Symphony orchestras soon began booking Cavanaugh. His first orchestra engagement, a "Michael Cavanaugh — The Songs of Billy Joel and more" program, debuted in April 2008 with the Indianapolis Symphony. In October 2008, he signed with ADA/Warner to distribute his first CD, titled In Color.

Cavanaugh made his Boston Pops Orchestra debut on May 8–9, 2009, with Steven Reineke conducting. He returned to play another engagement with the Boston Pops in 2015, featuring music by Neil Diamond, Paul Simon, and James Taylor.

In 2010, he debuted a new orchestra production, his second, called "Generations of Rock", in which he plays Elton John and other artists who have inspired him.

In 2012, Cavanaugh performed with the Florida Orchestra, playing a mix of classical and contemporary music by composers including Billy Joel, Elton John, John Lennon and Paul McCartney. He created his third symphony show, "Singers and Songwriters: The music of Paul Simon, Neil Diamond and James Taylor" that year, and was still touring with the production as of July 2014.

In 2014, he performed with the Hartford Symphony Orchestra as part of its Pops! series, in a program called "The Music of Billy Joel & More". Later that year, he performed with the Houston Symphony as well.

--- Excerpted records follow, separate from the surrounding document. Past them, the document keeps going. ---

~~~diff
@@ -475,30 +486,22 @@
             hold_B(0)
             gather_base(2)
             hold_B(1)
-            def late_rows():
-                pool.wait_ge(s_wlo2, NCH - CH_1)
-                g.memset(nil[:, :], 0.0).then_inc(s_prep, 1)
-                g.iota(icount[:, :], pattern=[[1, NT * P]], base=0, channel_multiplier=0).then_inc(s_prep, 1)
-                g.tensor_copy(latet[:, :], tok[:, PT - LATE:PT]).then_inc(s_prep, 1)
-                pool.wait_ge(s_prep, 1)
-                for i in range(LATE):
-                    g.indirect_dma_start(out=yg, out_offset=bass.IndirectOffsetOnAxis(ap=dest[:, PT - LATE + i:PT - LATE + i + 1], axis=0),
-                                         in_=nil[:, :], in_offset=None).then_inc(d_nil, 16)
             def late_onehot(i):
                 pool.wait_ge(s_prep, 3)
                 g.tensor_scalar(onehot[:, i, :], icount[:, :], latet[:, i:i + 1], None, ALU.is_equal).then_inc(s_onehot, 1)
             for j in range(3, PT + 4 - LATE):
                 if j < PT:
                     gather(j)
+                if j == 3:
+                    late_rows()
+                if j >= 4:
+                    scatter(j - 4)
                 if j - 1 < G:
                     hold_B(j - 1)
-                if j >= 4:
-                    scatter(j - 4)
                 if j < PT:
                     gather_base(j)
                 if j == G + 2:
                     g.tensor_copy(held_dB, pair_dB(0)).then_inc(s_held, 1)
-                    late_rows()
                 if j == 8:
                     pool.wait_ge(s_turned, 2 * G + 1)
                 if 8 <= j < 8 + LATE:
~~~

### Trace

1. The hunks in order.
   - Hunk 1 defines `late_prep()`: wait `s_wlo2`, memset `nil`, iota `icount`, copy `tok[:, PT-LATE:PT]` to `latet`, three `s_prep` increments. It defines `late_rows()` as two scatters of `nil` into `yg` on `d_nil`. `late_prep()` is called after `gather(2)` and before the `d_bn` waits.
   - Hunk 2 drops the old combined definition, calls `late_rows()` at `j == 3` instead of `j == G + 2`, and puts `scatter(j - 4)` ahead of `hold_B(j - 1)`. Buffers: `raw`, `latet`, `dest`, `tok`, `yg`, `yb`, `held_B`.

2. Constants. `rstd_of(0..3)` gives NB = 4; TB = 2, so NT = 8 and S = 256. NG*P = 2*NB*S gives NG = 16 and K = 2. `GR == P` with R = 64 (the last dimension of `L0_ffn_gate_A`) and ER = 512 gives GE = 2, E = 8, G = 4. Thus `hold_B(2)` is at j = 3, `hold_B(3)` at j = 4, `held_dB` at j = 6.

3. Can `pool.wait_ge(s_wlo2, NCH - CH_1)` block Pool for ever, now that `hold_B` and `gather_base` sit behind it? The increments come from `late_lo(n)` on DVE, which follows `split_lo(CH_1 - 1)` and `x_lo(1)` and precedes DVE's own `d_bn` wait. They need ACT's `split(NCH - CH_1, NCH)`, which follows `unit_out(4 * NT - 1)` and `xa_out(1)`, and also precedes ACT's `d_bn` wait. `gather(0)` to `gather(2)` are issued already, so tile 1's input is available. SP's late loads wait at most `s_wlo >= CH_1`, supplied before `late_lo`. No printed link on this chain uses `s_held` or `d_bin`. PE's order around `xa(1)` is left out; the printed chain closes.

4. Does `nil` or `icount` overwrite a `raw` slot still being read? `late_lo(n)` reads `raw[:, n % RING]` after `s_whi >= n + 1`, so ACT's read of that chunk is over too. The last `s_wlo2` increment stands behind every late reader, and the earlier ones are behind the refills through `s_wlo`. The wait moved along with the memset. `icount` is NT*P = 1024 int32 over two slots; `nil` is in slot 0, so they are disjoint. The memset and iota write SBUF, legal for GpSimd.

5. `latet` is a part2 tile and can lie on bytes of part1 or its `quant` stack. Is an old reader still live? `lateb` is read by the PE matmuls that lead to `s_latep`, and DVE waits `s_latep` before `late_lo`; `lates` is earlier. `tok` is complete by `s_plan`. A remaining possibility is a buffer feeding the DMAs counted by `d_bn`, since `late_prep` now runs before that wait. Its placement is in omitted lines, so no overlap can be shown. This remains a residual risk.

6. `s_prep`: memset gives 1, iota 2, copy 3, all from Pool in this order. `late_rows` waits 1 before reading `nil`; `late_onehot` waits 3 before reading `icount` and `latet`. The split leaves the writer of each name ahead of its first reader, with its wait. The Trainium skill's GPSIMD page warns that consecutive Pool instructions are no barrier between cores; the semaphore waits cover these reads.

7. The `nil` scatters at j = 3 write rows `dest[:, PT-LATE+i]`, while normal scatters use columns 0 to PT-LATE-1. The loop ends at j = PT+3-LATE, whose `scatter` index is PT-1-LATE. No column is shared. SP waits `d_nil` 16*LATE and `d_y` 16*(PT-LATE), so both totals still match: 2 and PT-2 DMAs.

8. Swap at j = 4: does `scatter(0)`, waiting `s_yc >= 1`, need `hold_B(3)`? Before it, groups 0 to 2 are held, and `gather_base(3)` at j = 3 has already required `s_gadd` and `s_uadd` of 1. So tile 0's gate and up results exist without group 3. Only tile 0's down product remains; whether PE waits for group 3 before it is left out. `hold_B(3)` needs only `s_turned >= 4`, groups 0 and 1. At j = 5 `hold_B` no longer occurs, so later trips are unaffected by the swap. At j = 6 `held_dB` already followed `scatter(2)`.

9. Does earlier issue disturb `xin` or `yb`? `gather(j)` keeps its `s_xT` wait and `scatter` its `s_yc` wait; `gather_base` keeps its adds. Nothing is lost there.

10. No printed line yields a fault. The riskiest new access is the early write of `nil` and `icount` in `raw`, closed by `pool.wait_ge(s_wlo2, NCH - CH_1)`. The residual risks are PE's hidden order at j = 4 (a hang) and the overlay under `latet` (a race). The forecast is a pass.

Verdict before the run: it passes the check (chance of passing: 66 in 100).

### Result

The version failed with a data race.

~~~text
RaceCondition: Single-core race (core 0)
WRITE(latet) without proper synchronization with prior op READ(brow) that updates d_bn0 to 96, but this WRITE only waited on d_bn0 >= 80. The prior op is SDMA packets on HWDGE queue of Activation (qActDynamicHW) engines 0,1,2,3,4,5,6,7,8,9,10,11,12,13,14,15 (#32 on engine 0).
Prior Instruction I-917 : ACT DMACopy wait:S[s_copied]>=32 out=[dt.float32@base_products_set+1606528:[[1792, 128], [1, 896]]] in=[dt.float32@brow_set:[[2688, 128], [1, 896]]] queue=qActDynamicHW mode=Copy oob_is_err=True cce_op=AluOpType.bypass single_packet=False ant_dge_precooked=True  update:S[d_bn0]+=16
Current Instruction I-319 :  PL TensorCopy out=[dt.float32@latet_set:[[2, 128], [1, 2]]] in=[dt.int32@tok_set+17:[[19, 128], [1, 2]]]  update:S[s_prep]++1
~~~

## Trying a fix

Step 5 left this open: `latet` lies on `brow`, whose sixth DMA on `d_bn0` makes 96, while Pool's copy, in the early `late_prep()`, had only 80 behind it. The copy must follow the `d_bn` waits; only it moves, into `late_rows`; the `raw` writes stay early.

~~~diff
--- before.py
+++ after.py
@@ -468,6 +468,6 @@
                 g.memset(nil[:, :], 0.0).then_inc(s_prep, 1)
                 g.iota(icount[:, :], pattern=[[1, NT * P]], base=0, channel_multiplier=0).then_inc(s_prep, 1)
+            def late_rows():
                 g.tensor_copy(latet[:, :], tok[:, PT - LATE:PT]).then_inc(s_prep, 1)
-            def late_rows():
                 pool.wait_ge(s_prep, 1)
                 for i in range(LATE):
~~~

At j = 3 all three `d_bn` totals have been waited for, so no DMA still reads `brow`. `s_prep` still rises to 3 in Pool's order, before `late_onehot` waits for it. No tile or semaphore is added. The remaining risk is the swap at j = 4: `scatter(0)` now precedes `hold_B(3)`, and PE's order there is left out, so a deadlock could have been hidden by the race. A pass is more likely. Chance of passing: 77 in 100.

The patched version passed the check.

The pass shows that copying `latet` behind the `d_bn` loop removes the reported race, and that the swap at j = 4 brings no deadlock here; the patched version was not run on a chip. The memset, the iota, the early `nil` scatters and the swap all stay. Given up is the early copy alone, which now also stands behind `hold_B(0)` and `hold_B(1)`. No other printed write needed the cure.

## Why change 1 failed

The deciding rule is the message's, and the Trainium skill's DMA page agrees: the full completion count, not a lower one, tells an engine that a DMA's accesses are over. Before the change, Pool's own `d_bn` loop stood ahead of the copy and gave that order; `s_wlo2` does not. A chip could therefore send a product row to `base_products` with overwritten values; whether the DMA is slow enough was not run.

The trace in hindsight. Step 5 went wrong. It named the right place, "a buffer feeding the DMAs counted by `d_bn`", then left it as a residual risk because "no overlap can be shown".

==Awards and recognition==
In 2003, for his role in Movin' Out, Cavanaugh received both a Grammy nomination and a Tony nomination. That year's Tony went to Dick Latessa (who played Wilbur Turnblad in Hairspray).

==Personal life==
When not on the road or recording, Cavanaugh resides in Las Vegas with his family. He and his wife Karin have a son, Matthew, and a daughter, Mikayla.

Cavanaugh has synesthesia. As he explained to the Cleveland Plain Dealer, "When I hear a note of C, I see the color red in my mind's eye. A is blue, F is gray. Growing up I thought everyone was like this." He attributes some of his facility at learning songs quickly to his synesthesia.